# THE PROBLEM:
Which lines in the listing below contain "ACTIVATE"? Copy each of them.

'''

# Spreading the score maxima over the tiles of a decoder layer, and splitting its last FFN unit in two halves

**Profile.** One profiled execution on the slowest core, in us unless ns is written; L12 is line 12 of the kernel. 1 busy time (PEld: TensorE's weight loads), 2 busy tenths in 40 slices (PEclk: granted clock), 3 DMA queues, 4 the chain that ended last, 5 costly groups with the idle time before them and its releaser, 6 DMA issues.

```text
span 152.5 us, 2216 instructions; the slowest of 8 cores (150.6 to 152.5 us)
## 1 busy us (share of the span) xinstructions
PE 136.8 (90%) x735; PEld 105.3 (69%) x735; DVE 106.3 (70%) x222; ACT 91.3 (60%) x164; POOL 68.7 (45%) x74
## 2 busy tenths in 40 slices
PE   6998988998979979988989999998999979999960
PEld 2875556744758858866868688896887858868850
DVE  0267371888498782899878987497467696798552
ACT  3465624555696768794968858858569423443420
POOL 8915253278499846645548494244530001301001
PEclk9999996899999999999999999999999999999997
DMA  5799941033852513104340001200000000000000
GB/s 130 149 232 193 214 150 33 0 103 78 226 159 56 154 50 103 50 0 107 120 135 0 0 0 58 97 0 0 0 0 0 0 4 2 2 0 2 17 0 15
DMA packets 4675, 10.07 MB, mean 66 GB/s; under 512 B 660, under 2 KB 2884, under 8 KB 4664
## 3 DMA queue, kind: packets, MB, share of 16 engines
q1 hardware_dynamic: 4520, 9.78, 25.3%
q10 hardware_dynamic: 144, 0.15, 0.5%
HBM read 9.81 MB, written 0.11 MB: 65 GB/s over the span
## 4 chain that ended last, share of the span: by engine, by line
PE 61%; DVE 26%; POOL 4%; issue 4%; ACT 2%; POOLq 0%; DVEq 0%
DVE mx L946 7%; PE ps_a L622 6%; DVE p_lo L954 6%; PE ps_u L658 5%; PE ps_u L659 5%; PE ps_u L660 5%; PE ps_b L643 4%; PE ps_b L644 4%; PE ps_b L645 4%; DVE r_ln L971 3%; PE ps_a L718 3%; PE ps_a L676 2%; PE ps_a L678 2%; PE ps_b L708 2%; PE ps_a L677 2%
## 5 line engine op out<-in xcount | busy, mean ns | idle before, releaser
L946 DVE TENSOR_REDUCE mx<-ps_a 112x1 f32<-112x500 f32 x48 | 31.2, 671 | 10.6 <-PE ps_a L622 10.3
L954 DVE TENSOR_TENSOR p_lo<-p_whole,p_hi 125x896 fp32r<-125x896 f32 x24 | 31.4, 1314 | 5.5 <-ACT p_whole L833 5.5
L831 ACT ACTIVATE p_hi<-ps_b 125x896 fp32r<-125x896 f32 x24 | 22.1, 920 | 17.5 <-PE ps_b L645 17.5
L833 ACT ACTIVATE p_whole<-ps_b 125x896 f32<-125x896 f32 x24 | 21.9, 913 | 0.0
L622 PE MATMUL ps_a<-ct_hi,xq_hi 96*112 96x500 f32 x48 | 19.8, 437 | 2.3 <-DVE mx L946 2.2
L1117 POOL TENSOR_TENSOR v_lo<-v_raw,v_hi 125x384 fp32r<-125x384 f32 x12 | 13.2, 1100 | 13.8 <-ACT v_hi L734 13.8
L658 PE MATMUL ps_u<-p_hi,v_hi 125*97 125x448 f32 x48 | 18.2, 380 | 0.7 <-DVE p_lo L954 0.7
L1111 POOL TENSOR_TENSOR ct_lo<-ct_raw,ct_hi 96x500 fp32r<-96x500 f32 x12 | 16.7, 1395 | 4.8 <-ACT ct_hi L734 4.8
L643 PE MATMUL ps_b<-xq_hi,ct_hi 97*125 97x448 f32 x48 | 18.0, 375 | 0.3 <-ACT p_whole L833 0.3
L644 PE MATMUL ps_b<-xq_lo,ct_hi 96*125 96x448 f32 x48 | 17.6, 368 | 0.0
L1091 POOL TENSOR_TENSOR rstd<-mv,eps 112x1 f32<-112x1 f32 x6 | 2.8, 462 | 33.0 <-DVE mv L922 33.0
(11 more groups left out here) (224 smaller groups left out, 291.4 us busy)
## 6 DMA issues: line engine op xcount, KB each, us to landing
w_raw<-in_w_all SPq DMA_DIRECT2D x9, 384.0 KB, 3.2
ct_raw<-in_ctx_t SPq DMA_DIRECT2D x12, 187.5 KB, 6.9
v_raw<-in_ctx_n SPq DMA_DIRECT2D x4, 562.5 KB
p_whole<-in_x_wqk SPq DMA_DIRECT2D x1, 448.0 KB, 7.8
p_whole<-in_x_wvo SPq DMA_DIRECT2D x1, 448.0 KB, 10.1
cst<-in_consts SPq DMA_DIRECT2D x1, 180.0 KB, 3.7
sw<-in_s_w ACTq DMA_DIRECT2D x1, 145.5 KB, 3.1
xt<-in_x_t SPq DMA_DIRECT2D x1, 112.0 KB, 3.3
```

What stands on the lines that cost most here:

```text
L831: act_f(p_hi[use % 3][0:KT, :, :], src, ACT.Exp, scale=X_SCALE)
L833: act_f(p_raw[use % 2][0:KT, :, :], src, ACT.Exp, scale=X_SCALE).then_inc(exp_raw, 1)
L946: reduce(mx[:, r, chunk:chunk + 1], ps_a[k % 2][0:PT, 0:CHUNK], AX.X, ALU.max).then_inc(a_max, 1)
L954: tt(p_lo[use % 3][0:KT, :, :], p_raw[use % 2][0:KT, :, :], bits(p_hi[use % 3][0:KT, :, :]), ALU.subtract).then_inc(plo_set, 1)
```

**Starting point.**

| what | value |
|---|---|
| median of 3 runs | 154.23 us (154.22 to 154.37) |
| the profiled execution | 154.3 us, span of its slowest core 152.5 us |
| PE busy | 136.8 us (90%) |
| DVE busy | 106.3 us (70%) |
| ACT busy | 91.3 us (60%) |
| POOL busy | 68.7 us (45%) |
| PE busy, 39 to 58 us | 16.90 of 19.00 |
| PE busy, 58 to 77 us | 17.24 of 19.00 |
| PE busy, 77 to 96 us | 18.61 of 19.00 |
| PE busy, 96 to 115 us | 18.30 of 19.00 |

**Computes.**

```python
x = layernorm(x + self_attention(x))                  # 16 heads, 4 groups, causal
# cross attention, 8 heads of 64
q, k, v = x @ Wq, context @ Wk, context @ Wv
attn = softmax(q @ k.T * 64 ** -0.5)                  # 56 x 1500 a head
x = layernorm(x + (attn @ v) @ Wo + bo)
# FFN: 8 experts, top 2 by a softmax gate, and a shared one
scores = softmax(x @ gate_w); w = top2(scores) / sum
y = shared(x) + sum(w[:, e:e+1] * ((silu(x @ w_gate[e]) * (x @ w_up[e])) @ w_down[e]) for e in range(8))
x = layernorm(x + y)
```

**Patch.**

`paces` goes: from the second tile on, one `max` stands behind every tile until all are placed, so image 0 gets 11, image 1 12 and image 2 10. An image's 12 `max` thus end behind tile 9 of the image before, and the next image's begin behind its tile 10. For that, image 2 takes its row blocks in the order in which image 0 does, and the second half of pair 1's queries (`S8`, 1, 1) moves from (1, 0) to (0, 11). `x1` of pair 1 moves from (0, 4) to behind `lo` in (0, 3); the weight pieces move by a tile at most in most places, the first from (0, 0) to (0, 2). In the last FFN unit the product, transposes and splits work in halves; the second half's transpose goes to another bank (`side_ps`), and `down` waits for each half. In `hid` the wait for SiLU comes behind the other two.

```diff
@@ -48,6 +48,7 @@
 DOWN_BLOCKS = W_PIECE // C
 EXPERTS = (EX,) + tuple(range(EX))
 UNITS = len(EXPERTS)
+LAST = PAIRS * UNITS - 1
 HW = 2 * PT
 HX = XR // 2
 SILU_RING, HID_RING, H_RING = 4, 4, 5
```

'''
'''

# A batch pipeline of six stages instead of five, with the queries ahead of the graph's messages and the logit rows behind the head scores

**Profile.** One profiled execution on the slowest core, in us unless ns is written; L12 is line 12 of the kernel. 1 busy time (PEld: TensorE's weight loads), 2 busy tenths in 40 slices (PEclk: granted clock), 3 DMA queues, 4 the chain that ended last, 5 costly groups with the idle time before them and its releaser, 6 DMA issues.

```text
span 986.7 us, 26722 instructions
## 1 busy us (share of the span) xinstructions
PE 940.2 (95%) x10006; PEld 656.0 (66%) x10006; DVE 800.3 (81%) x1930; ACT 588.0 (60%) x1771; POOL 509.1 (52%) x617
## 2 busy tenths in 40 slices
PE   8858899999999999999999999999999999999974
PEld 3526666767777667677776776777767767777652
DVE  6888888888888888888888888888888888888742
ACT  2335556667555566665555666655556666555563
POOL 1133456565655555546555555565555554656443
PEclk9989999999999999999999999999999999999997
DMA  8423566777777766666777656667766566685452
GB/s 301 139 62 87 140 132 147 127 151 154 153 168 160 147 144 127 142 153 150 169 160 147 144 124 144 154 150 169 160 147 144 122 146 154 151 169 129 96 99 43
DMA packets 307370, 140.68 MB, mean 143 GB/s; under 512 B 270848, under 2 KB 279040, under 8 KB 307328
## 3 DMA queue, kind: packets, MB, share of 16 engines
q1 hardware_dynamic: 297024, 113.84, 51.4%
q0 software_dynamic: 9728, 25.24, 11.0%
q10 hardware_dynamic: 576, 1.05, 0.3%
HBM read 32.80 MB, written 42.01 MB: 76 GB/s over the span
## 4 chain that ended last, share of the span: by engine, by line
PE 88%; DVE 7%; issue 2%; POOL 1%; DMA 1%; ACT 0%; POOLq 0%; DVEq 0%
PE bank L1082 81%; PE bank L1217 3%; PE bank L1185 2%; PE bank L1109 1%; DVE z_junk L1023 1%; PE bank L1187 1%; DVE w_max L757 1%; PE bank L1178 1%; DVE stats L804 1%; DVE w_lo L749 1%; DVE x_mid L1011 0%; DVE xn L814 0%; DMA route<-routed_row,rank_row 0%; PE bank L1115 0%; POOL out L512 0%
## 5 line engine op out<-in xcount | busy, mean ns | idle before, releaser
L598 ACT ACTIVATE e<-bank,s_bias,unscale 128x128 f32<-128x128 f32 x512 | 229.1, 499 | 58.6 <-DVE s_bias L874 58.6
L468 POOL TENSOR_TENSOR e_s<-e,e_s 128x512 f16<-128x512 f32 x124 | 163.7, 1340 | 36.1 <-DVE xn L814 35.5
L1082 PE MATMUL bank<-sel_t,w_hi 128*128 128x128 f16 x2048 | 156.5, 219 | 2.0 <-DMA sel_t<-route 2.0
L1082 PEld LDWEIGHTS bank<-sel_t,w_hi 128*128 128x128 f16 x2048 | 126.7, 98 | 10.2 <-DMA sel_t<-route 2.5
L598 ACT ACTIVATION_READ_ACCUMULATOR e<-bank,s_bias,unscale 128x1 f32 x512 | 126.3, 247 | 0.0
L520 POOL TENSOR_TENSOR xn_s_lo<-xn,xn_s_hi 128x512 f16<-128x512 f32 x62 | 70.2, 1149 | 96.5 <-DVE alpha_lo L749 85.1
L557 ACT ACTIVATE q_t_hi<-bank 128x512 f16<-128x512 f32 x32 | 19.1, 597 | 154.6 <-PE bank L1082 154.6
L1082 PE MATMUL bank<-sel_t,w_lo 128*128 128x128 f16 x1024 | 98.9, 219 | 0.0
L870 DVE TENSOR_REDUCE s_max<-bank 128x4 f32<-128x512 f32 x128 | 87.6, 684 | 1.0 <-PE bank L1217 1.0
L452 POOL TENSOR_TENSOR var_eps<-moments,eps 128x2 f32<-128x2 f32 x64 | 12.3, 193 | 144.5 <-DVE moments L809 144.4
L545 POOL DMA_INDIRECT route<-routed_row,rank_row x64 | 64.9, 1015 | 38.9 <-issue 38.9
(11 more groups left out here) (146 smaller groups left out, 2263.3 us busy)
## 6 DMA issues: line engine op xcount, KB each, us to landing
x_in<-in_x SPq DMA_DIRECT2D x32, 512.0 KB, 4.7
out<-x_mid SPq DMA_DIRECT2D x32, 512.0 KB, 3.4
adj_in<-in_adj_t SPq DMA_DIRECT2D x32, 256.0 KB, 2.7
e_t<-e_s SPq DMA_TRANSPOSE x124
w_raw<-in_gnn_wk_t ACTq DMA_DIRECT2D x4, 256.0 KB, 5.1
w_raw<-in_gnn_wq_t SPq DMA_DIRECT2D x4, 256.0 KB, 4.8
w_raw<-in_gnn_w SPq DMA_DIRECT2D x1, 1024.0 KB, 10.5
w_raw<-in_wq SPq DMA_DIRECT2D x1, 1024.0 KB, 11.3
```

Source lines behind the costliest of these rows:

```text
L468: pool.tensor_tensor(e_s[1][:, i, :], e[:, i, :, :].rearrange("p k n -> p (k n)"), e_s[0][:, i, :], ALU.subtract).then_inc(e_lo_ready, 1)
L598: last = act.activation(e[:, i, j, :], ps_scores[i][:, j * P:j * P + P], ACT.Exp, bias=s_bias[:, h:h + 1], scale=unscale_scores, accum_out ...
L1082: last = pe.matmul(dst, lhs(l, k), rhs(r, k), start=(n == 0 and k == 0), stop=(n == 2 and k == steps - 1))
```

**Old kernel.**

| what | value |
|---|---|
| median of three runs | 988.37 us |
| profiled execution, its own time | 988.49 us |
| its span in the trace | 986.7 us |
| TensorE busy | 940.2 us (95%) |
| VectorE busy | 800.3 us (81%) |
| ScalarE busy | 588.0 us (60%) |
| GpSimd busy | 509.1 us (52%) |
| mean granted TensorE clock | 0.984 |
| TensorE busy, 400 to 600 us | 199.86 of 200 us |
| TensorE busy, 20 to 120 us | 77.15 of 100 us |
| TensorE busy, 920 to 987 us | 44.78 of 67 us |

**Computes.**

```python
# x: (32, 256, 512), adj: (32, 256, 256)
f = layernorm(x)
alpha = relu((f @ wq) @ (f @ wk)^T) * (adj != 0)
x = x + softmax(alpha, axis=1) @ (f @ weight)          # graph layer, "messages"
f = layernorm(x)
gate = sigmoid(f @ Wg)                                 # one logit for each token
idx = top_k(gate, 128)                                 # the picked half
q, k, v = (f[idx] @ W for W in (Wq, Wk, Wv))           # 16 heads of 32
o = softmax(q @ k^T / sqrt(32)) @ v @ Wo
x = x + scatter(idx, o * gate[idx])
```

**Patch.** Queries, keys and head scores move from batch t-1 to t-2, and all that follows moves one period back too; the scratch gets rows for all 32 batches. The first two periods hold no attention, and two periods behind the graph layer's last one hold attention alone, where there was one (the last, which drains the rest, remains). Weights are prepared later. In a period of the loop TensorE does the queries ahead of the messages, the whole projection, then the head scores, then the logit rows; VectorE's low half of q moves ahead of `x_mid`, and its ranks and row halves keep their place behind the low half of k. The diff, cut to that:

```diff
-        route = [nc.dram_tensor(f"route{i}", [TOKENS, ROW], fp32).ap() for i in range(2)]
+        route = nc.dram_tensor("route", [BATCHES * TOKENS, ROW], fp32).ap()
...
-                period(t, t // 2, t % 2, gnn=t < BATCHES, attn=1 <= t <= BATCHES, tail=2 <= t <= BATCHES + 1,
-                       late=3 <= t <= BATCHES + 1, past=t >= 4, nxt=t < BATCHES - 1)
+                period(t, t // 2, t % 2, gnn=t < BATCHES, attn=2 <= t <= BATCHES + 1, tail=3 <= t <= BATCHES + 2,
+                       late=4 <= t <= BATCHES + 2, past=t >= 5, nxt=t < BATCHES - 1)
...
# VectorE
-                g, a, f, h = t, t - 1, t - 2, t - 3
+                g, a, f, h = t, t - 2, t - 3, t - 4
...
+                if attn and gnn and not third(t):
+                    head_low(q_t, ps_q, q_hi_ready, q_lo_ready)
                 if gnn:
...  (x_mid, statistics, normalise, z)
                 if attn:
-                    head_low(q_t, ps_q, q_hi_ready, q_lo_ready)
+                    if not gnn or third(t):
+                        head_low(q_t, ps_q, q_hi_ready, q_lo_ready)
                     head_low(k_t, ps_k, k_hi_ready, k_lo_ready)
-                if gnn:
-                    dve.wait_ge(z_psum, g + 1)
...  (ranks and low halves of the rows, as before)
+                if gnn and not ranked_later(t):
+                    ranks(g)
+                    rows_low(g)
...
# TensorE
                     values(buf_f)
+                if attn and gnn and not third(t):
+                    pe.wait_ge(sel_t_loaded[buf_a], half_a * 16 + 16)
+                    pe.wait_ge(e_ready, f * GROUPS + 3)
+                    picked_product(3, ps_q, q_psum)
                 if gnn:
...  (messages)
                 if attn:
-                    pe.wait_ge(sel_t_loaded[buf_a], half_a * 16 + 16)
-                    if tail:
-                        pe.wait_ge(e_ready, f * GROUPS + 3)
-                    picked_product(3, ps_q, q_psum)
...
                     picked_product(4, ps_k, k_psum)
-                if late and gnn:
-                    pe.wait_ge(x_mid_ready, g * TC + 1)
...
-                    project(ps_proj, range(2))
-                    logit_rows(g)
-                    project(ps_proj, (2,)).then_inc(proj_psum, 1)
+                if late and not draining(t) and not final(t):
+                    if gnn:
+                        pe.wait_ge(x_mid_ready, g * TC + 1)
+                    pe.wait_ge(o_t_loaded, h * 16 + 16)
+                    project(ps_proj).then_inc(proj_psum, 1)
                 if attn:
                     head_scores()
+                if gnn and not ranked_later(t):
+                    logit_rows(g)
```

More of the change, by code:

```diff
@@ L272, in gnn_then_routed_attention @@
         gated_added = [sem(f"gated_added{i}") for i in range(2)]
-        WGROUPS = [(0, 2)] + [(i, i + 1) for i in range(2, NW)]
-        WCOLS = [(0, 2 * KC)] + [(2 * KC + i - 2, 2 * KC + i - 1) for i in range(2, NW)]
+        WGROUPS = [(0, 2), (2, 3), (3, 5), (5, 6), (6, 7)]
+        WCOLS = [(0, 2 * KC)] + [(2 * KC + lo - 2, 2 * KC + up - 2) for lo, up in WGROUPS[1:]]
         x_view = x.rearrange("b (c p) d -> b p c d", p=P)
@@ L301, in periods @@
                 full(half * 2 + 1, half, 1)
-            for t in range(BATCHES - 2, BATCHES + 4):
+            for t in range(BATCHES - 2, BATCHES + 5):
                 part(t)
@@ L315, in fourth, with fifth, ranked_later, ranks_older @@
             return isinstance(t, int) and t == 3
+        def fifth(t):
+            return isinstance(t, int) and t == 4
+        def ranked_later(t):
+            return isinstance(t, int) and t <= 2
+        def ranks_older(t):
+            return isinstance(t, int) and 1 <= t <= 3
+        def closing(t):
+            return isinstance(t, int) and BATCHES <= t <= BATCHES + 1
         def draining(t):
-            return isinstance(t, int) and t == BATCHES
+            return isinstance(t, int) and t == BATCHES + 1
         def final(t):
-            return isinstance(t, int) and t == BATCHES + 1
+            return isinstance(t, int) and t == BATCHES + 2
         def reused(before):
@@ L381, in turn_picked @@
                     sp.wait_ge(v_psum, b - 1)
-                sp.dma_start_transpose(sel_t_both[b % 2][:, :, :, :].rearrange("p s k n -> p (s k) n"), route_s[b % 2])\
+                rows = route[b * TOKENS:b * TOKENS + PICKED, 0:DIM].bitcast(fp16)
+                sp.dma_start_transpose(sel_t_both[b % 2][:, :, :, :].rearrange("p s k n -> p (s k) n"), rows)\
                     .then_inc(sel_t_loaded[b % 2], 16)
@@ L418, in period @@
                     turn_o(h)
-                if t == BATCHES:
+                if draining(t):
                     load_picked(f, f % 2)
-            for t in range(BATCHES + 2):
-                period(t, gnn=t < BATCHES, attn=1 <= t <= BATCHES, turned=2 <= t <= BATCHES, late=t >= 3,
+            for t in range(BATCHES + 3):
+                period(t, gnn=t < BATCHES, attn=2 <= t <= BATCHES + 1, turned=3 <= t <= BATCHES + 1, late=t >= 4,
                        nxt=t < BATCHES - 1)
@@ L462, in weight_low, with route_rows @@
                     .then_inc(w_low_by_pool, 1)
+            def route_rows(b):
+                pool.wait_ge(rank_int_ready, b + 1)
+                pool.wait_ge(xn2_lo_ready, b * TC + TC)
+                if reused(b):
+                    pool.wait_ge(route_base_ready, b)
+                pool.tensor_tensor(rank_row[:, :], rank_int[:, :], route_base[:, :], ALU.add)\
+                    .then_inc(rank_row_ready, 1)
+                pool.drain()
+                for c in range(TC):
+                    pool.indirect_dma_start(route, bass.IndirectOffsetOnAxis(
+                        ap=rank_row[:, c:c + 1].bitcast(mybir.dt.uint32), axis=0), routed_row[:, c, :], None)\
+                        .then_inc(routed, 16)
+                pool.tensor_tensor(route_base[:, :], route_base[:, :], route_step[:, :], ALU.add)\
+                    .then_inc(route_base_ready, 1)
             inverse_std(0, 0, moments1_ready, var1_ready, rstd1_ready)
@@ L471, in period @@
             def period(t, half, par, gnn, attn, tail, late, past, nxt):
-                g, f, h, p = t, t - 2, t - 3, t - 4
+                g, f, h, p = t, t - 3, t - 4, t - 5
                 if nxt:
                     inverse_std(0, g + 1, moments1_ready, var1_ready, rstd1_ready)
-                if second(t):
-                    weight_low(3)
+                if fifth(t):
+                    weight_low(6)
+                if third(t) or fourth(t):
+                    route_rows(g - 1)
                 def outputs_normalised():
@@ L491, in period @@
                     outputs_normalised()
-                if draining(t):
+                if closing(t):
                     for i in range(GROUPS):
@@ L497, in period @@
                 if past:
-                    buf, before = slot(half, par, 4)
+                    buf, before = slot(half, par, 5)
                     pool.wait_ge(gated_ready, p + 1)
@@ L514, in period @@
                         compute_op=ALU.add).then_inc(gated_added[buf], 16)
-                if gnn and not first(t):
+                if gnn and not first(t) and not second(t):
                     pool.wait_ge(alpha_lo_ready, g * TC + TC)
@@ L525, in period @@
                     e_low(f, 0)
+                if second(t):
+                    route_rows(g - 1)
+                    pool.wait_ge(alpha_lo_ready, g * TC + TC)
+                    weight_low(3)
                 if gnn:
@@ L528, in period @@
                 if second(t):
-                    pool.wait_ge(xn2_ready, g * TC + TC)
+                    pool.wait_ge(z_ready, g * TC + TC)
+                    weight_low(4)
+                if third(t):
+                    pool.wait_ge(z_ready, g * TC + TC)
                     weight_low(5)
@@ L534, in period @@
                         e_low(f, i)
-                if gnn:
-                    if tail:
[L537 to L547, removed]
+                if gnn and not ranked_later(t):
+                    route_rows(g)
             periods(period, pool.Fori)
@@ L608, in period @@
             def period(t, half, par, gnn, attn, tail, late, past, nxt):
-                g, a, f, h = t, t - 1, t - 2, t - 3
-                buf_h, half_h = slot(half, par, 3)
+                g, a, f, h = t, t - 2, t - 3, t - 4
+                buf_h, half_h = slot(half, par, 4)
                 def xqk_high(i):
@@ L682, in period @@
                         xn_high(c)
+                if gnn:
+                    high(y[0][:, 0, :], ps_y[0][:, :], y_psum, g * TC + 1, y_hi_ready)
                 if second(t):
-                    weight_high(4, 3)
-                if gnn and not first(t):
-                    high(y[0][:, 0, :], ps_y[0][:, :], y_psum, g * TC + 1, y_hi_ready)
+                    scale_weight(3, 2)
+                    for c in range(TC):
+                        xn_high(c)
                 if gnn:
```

'''

# OUTPUT BELOW:
L831 ACT ACTIVATE p_hi<-ps_b 125x896 fp32r<-125x896 f32 x24 | 22.1, 920 | 17.5 <-PE ps_b L645 17.5
L833 ACT ACTIVATE p_whole<-ps_b 125x896 f32<-125x896 f32 x24 | 21.9, 913 | 0.0
L598 ACT ACTIVATE e<-bank,s_bias,unscale 128x128 f32<-128x128 f32 x512 | 229.1, 499 | 58.6 <-DVE s_bias L874 58.6
L557 ACT ACTIVATE q_t_hi<-bank 128x512 f16<-128x512 f32 x32 | 19.1, 597 | 154.6 <-PE bank L1082 154.6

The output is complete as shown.